You can either change the password on the wifi, which should disconnect him from live causing him to reconnect to the router, which will be impossible since you changed the password to something he'd never guess.
Again, if you pull this move too often, it might seem entirely too deliberate. Or if you're at his place you might not know his admin password. In that case, time to pretend like you're a movie hacker, only this time your mission is attention at any cost.
Open up as many web pages on your laptop as you can and go to sites that use a lot of bandwidth like Netflix, Hulu, or an online game of your own. Using up all the bandwidth will slow down his game, which is probably already using a lot of it. Open more pages and apps on your phone until he completely lags out of his game.
People will tend to give up on Wifi for the night if it gets slow because technology tends to be finicky like that. Wait for him to give up on all hope of finishing his online game and draw him back in.

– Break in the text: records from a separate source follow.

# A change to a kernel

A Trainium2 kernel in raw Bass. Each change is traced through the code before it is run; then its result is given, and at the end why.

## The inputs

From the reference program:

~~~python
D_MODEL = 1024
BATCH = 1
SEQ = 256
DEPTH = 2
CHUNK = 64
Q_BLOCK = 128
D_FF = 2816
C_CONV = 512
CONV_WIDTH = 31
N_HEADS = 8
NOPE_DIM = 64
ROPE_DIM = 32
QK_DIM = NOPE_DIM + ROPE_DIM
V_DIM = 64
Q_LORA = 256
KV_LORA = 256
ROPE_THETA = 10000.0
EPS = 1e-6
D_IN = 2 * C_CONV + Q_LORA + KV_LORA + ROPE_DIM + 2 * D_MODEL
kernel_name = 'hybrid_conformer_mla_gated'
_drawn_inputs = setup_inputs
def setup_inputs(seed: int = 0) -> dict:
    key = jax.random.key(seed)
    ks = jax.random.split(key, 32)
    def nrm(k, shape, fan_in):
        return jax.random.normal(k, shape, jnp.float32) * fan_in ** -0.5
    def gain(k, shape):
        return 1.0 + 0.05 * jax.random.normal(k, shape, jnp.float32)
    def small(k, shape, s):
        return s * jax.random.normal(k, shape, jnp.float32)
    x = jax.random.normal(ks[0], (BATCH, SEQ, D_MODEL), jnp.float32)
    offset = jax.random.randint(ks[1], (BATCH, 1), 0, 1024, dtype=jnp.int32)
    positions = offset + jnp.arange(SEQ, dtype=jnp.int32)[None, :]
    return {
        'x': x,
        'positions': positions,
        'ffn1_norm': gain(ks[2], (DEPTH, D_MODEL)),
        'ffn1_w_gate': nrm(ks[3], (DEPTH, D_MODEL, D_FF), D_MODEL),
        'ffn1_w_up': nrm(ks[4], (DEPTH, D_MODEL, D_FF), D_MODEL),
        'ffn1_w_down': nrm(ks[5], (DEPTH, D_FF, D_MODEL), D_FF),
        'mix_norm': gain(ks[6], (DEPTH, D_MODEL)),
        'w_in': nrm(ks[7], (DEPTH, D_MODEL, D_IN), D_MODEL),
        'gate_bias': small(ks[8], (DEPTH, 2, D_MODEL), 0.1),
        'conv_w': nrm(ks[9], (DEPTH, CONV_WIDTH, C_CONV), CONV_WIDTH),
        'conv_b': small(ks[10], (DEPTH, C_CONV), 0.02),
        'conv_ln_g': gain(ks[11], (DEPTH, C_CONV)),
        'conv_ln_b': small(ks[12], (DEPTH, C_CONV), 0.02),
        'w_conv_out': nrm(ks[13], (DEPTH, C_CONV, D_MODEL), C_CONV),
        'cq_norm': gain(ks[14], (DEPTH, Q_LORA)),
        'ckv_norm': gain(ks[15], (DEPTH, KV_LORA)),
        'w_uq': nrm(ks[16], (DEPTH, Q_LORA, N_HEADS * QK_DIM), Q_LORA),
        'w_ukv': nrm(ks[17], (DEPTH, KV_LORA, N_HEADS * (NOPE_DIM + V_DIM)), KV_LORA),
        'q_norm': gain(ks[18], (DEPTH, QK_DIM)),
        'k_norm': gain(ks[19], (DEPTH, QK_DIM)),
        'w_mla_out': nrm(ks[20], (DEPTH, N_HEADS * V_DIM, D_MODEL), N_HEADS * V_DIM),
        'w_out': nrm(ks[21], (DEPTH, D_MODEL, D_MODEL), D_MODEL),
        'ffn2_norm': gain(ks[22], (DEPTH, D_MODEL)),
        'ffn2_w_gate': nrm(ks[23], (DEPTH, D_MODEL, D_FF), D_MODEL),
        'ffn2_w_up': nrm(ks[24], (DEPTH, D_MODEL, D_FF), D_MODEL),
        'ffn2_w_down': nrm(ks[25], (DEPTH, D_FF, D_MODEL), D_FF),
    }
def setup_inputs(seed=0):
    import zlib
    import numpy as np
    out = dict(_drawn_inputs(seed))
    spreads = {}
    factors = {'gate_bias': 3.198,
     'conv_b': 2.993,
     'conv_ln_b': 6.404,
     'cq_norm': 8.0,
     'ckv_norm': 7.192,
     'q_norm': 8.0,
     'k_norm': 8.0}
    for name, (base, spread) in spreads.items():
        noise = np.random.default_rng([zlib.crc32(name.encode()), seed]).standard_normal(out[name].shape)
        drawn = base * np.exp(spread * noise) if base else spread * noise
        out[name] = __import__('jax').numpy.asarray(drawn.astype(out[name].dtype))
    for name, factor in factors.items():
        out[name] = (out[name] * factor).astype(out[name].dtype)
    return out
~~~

If caught doing these things, you might find yourself in a lengthy fight, or you might even get dumped (yes, gamers will break up with you over unsaved progress). So be cautious and secret agent sneaky.
When in doubt, do anal…
And when I say that I'm not entirely sarcastic… One way to yank your man's attention away from a screen is to offer something more gratifying than killing the next boss. If there is some sort of sex act that your bae is particularly into but you don't do that often, it might be worth putting that on the table.
While it might seem uncomfortable, using sex as a bargaining chip might be your last resort in this kind of situation. Make him a deal: an Xbox free night in for one sex act of his choice.
Who said you shouldn't use your body to get what you want?
I'd hate to use another cliche… but if you can't beat them, join them.
This is the perfect compromise. If you want to spend time with your boyf but he would rather spend time with his Playstation, meet him halfway and pick up the controller.
Dip your toe in the gaming world; you might find that you really like it. Your boyfriend will like showing you a part of his nerdy little world, and you'll get to spend some quality time with him.
Find a middle ground by having video game dates and dates that involve an unaugmented reality. This way you get attention, and he gets to feed his gaming addiction.
It's time to get your revenge, ladies…
So you decided to pick up the controller, and you've taken quite the liking to this video game thing… okay, gamer girl. It's time to beat him at his own games (literally).
Go into a Rocky-inspired training mode to max out your skill trees, strategically build your masteries, and perfect your hand-eye coordination. So he pays more attention to his video games… well, there will be no way to ignore you when you kick his ass.
Go out there and get revenge for all of us girls who can't get past the lowest levels of Mario. Destroy your boyfriend in Halo for all of us girls who's boyfriends might as well be dating Master Chief. Make him sorry he ever agreed to play you in Call of Duty, overshadow him when you play Overwatch with all his buddies, tear him apart in Super Smash Bros for all of us girls who haven't smashed since the release of Breadth of the Wild.
If you manage to beat him at his own game, he might finally put the controller down.